Practical scenarios where Mastra AI combined with the Mistral AI (Frontier LLMs & Embeddings) MCP Server delivers measurable value.

01

Automated workflows: build multi-step agents that query Mistral AI (Frontier LLMs & Embeddings), process results, and trigger downstream actions in a typed pipeline

02

SaaS integrations: embed Mistral AI (Frontier LLMs & Embeddings) as a first-class tool in your product's AI features with Mastra's clean agent API

03

Background jobs: schedule Mastra agents to query Mistral AI (Frontier LLMs & Embeddings) on a cron and store results in your database automatically

04

Multi-agent systems: create specialist agents that collaborate using Mistral AI (Frontier LLMs & Embeddings) tools alongside other MCP servers

Mistral AI (Frontier LLMs & Embeddings) MCP Tools for Mastra AI (7)

These 7 tools become available when you connect Mistral AI (Frontier LLMs & Embeddings) to Mastra AI via MCP:

01

agent_completion

Trigger autonomous deployed Mistral Agent workflows

02

chat_completion

Perform Mistral AI conversational chat completion inference

03

fim_completion

g. codestral) completing logic missing between a prompt prefix and a suffix. Generate Fill-in-the-Middle (FIM) logical code completion

04

generate_embeddings

Calculate numerical text embeddings using models explicitly

05

get_model

Get static specifics for a specified Mistral AI model ID

06

list_models

List valid Mistral AI models locally enabled/available

07

moderate_content

Trigger direct safety classification filtering constraints

Example Prompts for Mistral AI (Frontier LLMs & Embeddings) in Mastra AI

Ready-to-use prompts you can give your Mastra AI agent to start working with Mistral AI (Frontier LLMs & Embeddings) immediately.

01

"Run a chat completion using 'mistral-large-latest' to summarize this research paper: [text]"

02

"Generate code to complete this gap: Prefix 'def calculate_fib(n):', Suffix 'return sequence'"

03

"List all available Mistral models and their IDs"

Troubleshooting Mistral AI (Frontier LLMs & Embeddings) MCP Server with Mastra AI

Common issues when connecting Mistral AI (Frontier LLMs & Embeddings) to Mastra AI through the Vinkius, and how to resolve them.

01

createMCPClient not exported

Install: npm install @mastra/mcp

Mistral AI (Frontier LLMs & Embeddings) + Mastra AI FAQ

Common questions about integrating Mistral AI (Frontier LLMs & Embeddings) MCP Server with Mastra AI.

01

How does Mastra AI connect to MCP servers?

Create an MCPClient with the server URL and pass it to your agent. Mastra discovers all tools and makes them available with full TypeScript types.
02

Can Mastra agents use tools from multiple servers?

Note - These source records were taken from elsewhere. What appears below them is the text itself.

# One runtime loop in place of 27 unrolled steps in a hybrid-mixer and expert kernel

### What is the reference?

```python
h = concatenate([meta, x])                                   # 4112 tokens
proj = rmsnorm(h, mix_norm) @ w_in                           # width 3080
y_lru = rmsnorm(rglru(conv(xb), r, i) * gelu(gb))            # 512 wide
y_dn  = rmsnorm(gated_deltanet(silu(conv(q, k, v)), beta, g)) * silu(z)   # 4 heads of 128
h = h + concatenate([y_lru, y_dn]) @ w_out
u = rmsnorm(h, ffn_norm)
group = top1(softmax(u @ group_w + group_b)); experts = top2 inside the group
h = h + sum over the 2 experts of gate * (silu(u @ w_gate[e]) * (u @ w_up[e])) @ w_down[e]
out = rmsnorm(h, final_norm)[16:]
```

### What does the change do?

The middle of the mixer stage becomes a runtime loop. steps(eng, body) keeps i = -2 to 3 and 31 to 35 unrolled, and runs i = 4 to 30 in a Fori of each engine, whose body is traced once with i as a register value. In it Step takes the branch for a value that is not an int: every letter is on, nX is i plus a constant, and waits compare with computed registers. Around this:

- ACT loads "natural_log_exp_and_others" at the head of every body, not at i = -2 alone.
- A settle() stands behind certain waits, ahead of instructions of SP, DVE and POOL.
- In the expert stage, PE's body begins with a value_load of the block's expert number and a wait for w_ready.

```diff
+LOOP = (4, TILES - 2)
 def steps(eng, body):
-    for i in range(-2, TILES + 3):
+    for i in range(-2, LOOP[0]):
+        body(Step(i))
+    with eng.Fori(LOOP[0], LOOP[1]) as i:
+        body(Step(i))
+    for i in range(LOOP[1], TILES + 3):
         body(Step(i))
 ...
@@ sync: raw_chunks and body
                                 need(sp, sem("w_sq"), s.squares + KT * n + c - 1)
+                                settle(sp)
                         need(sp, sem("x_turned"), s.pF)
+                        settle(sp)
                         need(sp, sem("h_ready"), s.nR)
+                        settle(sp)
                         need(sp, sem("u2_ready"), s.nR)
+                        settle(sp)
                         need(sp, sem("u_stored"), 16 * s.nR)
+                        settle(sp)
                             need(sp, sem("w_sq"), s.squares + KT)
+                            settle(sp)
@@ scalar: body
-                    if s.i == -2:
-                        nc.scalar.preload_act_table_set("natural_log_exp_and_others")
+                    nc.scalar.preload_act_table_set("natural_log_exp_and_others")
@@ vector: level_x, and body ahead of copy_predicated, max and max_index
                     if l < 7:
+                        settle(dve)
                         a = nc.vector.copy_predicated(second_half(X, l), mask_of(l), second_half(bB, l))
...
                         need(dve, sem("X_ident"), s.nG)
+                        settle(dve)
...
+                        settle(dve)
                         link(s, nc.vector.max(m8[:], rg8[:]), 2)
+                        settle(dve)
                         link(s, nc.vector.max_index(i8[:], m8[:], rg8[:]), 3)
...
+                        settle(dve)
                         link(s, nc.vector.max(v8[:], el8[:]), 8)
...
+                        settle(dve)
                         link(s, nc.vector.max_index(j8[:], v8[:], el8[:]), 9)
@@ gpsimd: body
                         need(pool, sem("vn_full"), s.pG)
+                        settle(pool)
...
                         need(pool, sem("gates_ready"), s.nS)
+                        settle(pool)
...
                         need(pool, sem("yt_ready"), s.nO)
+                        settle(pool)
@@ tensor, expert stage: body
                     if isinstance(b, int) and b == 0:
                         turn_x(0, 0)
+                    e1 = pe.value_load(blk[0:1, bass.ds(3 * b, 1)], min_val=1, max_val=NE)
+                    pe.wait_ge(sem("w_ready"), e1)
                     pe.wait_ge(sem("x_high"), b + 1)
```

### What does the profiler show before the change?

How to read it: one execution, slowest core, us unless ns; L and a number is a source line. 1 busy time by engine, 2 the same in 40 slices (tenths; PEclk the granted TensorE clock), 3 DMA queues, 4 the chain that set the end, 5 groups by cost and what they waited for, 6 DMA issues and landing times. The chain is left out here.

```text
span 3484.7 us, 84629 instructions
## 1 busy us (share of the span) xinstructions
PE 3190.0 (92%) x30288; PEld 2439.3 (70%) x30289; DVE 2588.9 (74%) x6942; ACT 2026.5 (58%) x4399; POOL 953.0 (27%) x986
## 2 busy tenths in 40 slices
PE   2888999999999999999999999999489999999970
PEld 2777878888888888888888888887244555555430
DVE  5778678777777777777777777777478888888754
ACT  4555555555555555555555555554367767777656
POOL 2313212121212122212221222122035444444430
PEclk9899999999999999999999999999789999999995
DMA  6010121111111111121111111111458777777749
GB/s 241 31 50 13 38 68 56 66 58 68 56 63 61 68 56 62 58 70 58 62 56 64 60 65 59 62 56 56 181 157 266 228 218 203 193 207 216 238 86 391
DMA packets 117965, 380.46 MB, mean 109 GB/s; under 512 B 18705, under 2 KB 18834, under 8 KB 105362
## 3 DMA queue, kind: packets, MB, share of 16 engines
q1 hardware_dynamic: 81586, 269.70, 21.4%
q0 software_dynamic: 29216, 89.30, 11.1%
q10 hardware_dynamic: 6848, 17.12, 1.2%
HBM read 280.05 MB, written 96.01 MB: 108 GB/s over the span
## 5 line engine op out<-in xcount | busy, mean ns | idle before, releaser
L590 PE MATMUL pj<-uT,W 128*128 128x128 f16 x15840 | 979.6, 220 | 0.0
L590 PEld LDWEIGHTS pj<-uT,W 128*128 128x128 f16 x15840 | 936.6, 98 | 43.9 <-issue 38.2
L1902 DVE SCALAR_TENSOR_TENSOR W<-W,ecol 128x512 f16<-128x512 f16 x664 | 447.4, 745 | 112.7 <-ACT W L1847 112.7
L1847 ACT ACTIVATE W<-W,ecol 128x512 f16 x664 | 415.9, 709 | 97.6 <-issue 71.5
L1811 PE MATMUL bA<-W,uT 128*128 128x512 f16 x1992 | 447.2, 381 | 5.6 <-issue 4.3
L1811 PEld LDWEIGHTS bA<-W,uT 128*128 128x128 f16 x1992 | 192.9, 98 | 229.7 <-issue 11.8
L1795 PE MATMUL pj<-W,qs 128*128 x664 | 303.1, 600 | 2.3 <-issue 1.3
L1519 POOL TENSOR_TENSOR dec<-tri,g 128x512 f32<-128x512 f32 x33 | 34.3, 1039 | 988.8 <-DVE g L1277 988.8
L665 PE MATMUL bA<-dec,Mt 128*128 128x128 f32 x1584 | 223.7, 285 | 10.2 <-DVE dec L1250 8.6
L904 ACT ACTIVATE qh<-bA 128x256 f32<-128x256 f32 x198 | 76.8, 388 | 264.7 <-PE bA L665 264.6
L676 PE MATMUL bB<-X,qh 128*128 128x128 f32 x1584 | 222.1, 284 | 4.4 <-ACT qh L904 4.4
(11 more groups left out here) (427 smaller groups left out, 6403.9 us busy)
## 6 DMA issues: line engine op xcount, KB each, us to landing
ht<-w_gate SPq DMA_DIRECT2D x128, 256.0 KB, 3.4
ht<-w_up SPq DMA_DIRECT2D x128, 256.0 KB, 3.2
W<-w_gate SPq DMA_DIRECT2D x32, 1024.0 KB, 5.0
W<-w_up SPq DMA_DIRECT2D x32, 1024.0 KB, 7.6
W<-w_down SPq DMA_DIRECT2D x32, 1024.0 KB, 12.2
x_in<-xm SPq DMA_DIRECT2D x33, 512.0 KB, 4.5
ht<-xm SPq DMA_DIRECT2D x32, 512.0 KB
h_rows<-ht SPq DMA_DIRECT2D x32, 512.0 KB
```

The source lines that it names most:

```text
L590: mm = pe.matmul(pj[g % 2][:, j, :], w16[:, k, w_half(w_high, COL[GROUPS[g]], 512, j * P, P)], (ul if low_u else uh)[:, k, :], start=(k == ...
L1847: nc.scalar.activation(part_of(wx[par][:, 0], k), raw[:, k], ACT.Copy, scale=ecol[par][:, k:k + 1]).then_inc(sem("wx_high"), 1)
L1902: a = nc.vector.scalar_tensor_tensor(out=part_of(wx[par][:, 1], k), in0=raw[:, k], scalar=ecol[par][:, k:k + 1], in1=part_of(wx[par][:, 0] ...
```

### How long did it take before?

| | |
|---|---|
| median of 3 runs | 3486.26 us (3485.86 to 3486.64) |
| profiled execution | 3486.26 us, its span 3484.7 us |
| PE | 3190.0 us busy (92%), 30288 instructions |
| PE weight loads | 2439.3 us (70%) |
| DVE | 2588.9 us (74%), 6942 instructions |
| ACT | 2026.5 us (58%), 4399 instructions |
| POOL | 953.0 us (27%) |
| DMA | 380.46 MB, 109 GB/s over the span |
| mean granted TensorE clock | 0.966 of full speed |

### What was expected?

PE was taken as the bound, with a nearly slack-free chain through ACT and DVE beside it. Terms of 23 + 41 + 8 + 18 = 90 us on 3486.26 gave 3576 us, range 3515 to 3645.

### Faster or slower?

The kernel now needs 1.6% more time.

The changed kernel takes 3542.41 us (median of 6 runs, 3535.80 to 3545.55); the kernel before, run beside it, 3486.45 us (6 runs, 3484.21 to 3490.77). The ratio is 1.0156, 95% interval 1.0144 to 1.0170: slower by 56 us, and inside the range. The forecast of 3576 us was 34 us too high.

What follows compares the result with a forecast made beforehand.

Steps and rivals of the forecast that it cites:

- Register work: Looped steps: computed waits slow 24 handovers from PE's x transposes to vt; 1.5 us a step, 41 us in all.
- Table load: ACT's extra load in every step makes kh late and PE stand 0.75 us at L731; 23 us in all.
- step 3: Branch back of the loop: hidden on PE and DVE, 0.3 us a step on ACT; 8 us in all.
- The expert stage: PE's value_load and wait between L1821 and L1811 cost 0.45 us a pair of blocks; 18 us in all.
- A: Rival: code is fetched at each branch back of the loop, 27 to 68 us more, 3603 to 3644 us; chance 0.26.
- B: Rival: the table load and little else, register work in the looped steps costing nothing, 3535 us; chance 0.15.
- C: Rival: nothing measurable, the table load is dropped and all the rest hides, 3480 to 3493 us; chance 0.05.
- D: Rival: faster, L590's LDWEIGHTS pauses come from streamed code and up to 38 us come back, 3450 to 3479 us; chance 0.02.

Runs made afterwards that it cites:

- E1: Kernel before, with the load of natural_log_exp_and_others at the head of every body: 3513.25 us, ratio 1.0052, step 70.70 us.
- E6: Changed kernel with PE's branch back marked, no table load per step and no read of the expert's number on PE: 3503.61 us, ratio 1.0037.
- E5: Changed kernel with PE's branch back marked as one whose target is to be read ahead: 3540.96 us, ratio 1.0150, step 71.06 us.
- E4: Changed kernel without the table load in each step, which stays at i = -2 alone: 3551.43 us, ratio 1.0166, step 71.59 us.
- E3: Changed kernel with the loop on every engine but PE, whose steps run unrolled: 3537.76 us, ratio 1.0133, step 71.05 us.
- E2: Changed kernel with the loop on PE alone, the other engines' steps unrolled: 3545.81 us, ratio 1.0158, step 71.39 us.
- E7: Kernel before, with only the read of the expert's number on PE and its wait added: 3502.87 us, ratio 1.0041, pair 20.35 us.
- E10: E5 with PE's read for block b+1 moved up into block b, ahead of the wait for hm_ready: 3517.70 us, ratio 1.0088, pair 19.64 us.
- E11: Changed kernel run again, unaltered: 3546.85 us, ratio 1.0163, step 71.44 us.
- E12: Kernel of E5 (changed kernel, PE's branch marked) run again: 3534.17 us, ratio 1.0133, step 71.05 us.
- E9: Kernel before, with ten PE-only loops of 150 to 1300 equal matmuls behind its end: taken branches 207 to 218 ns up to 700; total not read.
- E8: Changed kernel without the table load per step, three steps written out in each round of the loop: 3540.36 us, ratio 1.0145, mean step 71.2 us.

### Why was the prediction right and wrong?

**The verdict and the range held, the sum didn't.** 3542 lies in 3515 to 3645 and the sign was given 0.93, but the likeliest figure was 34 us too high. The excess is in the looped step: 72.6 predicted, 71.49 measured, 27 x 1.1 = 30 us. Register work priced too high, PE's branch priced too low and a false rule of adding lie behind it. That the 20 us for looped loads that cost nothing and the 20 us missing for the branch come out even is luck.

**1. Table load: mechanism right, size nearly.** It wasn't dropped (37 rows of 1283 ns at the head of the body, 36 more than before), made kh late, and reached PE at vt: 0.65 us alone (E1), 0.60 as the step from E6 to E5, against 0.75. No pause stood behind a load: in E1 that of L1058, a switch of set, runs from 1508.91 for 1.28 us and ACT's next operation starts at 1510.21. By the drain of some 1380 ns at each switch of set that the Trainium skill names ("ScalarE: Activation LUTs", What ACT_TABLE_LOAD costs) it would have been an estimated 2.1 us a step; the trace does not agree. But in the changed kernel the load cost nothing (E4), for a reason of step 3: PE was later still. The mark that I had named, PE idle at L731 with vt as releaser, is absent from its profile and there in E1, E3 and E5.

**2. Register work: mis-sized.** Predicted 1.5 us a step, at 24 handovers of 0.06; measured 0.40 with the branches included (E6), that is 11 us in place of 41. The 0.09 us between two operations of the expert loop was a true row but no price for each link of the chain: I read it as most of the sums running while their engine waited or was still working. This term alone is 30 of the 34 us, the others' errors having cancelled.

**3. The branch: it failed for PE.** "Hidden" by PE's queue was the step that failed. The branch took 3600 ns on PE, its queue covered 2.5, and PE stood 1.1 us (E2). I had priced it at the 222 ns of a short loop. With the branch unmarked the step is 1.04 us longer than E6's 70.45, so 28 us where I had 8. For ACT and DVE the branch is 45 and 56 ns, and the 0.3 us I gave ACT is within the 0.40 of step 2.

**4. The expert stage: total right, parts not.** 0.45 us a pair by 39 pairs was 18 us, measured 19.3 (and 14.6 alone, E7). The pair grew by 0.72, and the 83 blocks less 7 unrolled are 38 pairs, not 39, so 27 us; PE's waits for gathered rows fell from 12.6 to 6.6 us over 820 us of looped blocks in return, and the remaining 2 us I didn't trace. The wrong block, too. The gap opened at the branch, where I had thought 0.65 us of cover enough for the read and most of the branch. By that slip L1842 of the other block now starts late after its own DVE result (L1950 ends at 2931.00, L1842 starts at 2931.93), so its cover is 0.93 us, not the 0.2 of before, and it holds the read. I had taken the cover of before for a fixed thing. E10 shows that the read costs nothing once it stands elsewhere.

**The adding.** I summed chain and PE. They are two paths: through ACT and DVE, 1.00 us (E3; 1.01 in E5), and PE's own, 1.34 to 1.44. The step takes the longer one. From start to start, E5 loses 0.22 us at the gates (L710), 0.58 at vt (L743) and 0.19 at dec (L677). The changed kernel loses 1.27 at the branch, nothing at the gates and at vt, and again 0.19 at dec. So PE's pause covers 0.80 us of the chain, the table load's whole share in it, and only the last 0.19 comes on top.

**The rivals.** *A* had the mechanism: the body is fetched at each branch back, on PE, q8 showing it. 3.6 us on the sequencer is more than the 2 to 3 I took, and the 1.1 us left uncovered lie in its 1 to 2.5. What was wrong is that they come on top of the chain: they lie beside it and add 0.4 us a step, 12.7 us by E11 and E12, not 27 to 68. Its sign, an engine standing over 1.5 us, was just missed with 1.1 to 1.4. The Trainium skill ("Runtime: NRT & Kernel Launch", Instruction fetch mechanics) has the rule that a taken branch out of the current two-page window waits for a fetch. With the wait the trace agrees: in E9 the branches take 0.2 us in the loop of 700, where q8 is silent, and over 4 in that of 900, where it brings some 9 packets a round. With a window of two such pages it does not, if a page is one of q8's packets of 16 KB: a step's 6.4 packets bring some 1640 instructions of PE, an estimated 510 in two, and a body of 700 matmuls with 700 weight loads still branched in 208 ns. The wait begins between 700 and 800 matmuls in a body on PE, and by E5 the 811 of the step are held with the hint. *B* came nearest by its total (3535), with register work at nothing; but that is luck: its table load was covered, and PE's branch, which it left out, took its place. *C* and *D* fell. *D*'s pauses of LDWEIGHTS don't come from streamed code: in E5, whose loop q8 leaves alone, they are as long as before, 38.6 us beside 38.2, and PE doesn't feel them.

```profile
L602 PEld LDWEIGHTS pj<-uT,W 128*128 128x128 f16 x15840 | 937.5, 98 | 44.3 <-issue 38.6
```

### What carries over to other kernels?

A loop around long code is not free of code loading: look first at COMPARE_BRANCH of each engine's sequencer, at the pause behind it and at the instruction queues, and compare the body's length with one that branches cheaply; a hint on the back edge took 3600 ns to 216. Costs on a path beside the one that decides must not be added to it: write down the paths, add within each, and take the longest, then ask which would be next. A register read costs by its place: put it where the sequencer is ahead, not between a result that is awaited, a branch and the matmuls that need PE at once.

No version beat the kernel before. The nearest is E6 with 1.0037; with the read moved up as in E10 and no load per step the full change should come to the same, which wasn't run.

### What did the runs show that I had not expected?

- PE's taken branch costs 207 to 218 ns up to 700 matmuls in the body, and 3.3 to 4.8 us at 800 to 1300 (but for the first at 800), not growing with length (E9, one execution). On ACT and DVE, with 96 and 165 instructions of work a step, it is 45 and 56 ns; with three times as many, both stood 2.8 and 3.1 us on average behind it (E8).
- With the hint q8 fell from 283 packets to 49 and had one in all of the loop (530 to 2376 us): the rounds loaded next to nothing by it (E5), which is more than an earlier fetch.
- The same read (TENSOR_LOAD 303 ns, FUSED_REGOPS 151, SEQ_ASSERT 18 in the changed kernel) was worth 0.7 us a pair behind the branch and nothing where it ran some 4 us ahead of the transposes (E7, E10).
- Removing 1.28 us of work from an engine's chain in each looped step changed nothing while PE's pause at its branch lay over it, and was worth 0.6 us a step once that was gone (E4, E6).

Yes. Pass multiple MCP clients to the agent constructor. Mastra merges all tool schemas and the agent can call any tool from any server.
03

Does Mastra support workflow orchestration?

Yes. Mastra has a built-in workflow engine that lets you chain MCP tool calls with branching logic, error handling, and parallel execution.

Connect Mistral AI (Frontier LLMs & Embeddings) to Mastra AI

Get your token, paste the configuration, and start using 7 tools in under 2 minutes. No API key management needed.